Он с величайшим напором и прирожденной, упомянутой нами, откровенностью называл все своими именами и потому более чем кто-либо из его сподвижников способствовал принятию конституции. Он исходил при этом из реального мира с его «неисчислимыми источниками враждебности между государствами: жаждой власти и ревностным отношением к власти других, стремлением к господству и преобладанию, торговыми противоречиями и личными мотивами».

«Что до сих пор изменила торговля, кроме целей войны? – задает он вопрос. – Разве республики на практике оказались менее подвержены войнам, чем монархии? Не пора ли пробудиться от призрачных грез о «золотом веке» и взять за правило, что мы еще очень далеки от счастливого царства абсолютной мудрости и совершенной добродетели? Единство торговых и политических интересов может проистекать только от единства правления».

И, наконец, его заключительные победные аккорды непосредственно перед голосованием. «Предлагаемая государственная структура так сложна, так искусно построена, что практически исключает возможность успешного прохождения неполитичных или злонамеренных мер. Чего же хотят джентльмены, которые выступают против такого государства? Почему они требуют, чтобы мы ограничили его власть, его возможности, подорвали его способность осчастливить народ? Когда мы создали систему, совершенную настолько, насколько может быть совершенно творение человека, вы должны довериться, вы должны предоставить власть!»

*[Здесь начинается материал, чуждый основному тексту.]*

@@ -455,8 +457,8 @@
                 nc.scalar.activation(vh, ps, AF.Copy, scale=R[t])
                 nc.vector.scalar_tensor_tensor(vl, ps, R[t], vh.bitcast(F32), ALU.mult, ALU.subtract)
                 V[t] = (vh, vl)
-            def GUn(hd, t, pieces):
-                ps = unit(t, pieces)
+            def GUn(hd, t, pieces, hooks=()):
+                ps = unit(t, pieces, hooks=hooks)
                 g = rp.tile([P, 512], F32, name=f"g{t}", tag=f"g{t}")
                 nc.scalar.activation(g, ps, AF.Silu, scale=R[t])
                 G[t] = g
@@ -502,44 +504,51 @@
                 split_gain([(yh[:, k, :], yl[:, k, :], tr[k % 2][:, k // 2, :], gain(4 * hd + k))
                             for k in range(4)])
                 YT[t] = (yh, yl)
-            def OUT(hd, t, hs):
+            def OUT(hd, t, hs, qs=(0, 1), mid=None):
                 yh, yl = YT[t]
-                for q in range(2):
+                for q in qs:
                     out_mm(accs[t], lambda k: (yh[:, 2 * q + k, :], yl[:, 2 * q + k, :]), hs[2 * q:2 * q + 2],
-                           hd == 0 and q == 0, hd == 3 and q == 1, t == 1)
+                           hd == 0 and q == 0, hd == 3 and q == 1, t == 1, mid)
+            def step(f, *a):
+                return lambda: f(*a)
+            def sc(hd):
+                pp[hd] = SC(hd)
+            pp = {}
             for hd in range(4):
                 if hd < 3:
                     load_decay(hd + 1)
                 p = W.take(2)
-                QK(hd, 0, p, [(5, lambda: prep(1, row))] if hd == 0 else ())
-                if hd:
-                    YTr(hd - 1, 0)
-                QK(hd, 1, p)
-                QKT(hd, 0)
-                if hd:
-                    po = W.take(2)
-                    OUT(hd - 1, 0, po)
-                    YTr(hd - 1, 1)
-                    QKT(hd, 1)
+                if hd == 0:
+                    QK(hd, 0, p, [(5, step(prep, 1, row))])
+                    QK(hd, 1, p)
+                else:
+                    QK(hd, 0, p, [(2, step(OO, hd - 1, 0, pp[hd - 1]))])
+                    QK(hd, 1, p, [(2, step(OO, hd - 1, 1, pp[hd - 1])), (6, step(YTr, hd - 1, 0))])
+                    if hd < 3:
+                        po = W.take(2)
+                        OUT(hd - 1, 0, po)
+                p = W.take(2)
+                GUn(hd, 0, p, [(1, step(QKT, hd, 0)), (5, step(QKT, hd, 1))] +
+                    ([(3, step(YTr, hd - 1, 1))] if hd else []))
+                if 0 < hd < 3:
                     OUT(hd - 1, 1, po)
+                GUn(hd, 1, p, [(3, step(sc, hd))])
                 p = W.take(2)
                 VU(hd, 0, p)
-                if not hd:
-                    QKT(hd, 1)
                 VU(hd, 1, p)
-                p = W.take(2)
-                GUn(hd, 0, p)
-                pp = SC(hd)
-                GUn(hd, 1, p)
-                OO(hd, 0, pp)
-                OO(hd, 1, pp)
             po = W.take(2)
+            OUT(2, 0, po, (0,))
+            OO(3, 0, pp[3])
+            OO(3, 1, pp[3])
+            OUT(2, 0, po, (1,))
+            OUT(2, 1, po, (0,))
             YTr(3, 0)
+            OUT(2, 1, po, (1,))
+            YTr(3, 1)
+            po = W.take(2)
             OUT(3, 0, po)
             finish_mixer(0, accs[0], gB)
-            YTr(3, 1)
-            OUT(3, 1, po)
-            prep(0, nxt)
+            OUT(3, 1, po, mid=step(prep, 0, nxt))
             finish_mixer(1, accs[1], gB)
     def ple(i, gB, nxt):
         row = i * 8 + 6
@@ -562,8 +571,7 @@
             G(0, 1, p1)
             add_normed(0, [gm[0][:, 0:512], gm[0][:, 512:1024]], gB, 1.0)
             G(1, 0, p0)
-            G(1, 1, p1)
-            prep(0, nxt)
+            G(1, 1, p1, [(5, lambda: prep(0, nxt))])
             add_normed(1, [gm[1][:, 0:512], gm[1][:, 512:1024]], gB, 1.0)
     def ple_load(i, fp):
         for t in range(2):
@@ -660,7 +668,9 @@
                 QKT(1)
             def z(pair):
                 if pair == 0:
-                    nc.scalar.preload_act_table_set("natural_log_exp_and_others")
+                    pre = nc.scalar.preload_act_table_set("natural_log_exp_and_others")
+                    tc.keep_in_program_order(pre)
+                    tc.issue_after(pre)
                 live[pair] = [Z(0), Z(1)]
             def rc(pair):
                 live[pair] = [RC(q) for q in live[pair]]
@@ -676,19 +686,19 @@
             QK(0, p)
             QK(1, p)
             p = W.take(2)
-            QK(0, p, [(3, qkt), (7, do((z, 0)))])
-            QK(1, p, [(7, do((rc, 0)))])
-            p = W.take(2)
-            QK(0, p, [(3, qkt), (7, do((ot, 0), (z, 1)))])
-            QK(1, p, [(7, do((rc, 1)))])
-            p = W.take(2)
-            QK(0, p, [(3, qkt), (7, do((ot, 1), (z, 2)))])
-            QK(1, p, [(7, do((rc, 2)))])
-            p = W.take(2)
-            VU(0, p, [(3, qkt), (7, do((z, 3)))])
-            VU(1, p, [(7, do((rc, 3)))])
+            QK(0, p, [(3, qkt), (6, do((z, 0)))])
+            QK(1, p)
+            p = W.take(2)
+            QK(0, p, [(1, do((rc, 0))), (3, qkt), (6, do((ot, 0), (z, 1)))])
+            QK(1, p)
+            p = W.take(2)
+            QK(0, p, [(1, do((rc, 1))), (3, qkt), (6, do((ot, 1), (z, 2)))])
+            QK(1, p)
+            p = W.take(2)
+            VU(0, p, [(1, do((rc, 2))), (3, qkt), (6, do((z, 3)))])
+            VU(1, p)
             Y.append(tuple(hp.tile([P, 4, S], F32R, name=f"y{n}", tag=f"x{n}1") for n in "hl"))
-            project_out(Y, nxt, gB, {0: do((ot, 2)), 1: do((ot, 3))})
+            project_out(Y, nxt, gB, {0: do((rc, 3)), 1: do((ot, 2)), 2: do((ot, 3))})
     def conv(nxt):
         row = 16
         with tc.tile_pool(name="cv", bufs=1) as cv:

А вот еще кое-что из более позднего —в рамках принятой новой конституции, когда он был назначен главным финансистом страны – страны разоренной, наводненной спекулянтами всех мастей, со слабой промышленностью и огромным государственным долгом. С чего начать?

Он отбрасывает, в частности, все возможные наиболее очевидные варианты ликвидации или уменьшения государственного долга, вроде: распродажи свободной земли, инфляции или оплаты государственных бумаг по бросовой рыночной стоимости. В отличие от наших политиков и горе- экономистов времен перестройки он принимает к обеспечению весь долг, мало того, включает сюда еще и долг штатов, так как считает абсолютно неприемлемым для государства отступление от своих долговых обязательств, дабы «не опрокинуть всю общественную мораль». Иначе, добавляет он, «у вас будет что угодно – анархия, деспотизм, но только не справедливое и налаженное государство». Сильное и справедливое государство – это неизменный его конек. Теперь он прямо занимается его возведением и непосредственно претворяет в жизнь то, что так рьяно защищал ранее.